Fifteen states have already given nursing homes explicit protection from most lawsuits arising from the coronavirus (COVID-19) crisis, except lawsuits involving gross negligence and willful misconduct.
Now, the industry has launched a campaign to convince other states to give nursing homes immunity from civil and criminal liability.
The lobbying effort is being led by the American Health Care Association, which represents nearly all nursing homes in the U.S.
The organization argues that nursing homes should not be held responsible for events beyond their control, such as shortages of personal protective equipment (PPE) and lack of staff due to illnesses.

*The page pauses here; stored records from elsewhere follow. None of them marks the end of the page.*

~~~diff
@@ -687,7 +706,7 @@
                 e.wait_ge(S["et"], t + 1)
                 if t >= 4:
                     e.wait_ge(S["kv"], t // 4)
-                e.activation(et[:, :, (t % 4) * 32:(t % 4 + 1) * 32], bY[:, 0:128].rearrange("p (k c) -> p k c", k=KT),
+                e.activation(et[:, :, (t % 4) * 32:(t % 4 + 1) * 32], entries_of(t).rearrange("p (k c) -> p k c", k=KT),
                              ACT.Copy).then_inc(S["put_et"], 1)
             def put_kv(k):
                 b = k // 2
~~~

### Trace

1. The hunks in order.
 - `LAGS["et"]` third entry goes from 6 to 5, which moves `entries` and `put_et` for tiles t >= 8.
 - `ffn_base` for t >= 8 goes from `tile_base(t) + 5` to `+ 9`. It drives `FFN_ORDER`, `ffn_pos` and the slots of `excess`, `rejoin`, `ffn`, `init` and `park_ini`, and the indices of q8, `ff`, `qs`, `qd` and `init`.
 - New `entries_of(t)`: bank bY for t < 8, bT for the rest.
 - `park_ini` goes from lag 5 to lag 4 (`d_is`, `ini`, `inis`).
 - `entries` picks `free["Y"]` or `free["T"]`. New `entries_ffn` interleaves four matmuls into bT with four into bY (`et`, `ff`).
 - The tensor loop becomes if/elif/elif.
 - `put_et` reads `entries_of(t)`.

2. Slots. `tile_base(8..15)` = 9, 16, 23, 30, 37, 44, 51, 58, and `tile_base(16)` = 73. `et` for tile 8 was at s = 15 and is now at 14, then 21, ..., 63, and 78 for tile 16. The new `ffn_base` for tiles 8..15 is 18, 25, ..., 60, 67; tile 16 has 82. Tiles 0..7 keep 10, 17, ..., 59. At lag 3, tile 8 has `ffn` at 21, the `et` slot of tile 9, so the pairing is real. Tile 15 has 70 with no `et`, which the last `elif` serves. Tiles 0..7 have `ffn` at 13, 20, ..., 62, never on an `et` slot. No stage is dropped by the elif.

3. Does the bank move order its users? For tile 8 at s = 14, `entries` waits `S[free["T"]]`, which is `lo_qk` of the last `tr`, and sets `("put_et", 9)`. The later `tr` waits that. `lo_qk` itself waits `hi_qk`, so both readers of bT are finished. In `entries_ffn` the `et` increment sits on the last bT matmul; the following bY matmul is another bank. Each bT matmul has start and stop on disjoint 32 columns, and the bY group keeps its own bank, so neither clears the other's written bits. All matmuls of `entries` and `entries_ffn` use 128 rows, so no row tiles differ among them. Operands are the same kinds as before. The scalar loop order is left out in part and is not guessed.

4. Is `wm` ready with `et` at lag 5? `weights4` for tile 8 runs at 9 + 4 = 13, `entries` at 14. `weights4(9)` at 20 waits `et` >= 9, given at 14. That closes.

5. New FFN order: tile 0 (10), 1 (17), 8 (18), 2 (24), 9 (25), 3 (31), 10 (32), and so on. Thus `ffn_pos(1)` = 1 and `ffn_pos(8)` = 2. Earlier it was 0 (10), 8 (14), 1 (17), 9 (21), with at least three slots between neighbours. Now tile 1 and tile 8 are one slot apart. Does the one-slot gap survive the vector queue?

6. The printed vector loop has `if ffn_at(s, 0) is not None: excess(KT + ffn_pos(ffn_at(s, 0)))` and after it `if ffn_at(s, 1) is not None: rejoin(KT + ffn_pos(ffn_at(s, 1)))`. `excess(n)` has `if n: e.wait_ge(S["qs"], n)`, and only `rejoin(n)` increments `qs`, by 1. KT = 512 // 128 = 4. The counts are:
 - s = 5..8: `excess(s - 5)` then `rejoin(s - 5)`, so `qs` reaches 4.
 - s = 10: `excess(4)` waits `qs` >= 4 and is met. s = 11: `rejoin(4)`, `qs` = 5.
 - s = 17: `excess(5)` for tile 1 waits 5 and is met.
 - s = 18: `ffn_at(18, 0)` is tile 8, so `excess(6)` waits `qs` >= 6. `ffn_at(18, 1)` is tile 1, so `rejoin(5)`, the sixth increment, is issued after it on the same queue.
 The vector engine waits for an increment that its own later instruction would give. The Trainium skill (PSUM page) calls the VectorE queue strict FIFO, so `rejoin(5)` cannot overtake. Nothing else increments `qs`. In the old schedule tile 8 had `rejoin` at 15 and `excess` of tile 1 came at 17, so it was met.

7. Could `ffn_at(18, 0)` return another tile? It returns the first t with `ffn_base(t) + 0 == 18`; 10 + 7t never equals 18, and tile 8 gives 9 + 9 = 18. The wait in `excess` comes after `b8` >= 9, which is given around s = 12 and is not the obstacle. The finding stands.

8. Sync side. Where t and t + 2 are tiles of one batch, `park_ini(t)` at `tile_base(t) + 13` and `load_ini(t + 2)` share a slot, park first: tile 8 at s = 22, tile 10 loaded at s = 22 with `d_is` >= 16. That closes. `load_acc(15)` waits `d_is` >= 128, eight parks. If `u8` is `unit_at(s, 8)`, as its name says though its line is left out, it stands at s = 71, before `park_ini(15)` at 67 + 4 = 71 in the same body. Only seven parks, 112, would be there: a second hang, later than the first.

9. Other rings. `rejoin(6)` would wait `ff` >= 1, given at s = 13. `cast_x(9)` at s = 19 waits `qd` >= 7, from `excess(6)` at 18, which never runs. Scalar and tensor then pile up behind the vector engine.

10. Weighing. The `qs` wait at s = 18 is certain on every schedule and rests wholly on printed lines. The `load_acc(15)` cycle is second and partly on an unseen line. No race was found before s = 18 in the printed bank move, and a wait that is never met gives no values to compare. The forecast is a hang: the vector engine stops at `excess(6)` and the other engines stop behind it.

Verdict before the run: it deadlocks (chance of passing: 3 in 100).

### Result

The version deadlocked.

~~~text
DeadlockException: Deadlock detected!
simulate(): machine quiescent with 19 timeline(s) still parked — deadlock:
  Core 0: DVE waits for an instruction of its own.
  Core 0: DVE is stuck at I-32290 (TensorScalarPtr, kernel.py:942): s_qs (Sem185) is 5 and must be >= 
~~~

Lawyers argue that the industry does not deserve immunity. Instead, COVID-19 is highlighting systemic issues that have long plagued the industry, such as poor infection-control and chronic staffing shortages.
“This has very little to do with the hard work being done by health care providers,” said Mike Dark, an attorney for California Advocates for Nursing Home Reform, “and everything to do with protecting the financial interests of these big operators.”
According to federal records, nearly 62% of nursing homes were cited for infection prevention lapses in 2019. Many of those same facilities are now dealing with deadly outbreaks of coronavirus.
One of the first wrongful death lawsuits was filed by the daughter of a woman who died at the Life Care Center in Kirkland, Washington, an early hotspot of the coronavirus outbreak. According to the lawsuit, the facility’s primary doctor fell ill and had not been on site for weeks.
Five separate wrongful death lawsuits were also filed against Riverbend Post Acute Rehabilitation in Kansas City, Kansas, after at least 30 residents died of coronavirus.
The 15 states that have alrady given emergency immunity measures against lawsuits include Alabama, Arizona, Connecticut, Georgia, Illinois, Kentucky, Massachusetts, Michigan, Mississippi, New Jersey, New York, Nevada, Rhode Island, Vermont and Wisconsin.